**Entries taken from a collection:**
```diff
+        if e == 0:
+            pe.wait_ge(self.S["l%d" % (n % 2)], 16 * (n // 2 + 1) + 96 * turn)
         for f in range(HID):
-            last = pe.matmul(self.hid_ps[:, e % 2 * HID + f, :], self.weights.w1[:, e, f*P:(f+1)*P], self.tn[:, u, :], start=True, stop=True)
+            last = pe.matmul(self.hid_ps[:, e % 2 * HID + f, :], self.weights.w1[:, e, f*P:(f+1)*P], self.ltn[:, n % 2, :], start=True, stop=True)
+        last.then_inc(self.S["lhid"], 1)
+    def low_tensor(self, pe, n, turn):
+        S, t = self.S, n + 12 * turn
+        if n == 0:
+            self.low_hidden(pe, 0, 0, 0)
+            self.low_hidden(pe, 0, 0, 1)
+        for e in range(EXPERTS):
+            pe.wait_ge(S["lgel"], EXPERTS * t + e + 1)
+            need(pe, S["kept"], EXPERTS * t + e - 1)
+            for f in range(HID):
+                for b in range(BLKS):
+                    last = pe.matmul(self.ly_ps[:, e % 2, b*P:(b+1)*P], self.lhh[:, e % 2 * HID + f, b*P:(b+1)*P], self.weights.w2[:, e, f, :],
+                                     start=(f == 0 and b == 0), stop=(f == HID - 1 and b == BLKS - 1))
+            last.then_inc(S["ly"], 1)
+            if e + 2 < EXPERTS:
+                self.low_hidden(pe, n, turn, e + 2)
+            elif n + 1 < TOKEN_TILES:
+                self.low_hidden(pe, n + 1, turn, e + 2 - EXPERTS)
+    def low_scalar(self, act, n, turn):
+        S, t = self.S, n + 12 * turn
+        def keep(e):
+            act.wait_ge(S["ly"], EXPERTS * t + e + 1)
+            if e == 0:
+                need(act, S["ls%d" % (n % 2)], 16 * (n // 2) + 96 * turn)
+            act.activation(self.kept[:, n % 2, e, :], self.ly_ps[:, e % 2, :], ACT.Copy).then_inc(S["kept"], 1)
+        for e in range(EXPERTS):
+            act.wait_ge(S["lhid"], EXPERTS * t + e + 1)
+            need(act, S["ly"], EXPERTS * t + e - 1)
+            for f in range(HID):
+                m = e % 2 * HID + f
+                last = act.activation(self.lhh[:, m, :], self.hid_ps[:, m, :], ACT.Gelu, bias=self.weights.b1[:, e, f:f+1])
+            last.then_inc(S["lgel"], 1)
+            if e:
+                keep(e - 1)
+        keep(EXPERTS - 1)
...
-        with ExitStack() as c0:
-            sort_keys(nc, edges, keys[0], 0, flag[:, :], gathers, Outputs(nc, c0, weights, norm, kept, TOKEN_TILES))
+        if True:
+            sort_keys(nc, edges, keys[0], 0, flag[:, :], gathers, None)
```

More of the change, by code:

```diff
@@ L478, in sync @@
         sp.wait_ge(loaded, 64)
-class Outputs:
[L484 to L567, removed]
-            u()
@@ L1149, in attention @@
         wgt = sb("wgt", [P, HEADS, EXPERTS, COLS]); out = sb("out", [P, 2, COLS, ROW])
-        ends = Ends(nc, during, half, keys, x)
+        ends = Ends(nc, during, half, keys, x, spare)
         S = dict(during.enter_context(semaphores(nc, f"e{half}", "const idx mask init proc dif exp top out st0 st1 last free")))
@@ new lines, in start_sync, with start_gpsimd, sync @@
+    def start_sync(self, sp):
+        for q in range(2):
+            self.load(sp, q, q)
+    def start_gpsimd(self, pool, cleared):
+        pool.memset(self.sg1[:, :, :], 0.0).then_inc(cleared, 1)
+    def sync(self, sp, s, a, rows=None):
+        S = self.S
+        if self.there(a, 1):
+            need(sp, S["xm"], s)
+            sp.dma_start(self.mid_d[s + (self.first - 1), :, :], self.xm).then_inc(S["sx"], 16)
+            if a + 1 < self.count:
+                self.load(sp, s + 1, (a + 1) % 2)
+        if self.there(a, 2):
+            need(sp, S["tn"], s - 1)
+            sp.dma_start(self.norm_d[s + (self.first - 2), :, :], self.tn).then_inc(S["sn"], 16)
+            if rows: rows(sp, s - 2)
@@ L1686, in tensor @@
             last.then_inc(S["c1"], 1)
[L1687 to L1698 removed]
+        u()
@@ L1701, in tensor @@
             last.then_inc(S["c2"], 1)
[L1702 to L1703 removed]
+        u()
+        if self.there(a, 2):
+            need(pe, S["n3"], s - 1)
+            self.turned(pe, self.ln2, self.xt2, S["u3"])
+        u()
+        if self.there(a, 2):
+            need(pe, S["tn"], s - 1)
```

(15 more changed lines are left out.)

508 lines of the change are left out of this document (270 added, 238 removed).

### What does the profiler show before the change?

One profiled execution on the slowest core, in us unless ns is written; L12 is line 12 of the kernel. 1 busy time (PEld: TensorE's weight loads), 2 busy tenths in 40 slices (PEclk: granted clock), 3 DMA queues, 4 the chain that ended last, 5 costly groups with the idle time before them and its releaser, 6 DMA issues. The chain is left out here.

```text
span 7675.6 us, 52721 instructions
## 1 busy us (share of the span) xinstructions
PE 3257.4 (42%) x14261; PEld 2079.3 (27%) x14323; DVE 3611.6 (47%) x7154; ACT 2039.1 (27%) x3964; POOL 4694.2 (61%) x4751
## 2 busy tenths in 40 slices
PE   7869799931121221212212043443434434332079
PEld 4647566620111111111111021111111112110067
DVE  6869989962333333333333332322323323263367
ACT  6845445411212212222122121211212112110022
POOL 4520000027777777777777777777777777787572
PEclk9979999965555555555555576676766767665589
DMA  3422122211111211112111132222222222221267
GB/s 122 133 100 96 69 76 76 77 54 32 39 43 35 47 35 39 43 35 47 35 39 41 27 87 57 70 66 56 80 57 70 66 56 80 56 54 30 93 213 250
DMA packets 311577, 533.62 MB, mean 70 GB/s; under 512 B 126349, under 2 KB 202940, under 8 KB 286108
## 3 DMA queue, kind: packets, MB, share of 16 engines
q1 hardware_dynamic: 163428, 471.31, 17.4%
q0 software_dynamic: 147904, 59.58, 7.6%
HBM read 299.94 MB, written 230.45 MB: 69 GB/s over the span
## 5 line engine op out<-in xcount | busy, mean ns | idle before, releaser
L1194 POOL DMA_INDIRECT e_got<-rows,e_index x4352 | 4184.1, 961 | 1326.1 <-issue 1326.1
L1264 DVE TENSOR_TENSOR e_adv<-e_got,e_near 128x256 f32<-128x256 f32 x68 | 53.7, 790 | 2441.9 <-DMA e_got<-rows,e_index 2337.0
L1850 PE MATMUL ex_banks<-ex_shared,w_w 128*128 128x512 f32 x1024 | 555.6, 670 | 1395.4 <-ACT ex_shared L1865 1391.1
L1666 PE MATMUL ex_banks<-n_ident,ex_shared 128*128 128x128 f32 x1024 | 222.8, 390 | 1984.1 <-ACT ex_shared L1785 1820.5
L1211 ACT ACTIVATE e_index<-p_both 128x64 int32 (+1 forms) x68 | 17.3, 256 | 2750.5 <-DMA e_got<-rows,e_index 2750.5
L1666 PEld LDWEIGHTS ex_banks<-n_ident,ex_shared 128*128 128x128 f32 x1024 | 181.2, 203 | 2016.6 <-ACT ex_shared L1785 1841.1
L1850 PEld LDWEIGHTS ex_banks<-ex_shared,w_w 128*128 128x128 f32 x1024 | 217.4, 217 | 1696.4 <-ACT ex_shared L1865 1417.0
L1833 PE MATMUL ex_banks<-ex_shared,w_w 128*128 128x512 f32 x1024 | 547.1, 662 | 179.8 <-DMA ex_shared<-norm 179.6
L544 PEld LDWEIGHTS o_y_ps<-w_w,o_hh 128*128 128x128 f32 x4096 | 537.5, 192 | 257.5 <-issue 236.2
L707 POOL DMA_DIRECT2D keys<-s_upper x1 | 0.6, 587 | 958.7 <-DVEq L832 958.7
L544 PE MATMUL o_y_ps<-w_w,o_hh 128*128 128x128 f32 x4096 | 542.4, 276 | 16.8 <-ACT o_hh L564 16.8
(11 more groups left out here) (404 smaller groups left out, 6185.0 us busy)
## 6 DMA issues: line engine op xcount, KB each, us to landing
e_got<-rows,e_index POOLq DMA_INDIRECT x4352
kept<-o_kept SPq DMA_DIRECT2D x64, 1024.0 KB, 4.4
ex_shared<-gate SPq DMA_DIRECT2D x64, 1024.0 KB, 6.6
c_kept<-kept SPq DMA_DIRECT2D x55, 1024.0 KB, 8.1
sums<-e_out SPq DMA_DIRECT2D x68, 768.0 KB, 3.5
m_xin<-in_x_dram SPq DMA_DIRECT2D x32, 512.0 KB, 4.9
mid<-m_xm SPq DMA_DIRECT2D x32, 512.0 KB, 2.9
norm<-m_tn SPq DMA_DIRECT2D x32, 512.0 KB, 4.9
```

**What you will do:** Copy every line from the entries that contains the word "removed".

**Reply to the task:**
[L484 to L567, removed]
[L1687 to L1698 removed]
[L1702 to L1703 removed]
508 lines of the change are left out of this document (270 added, 238 removed).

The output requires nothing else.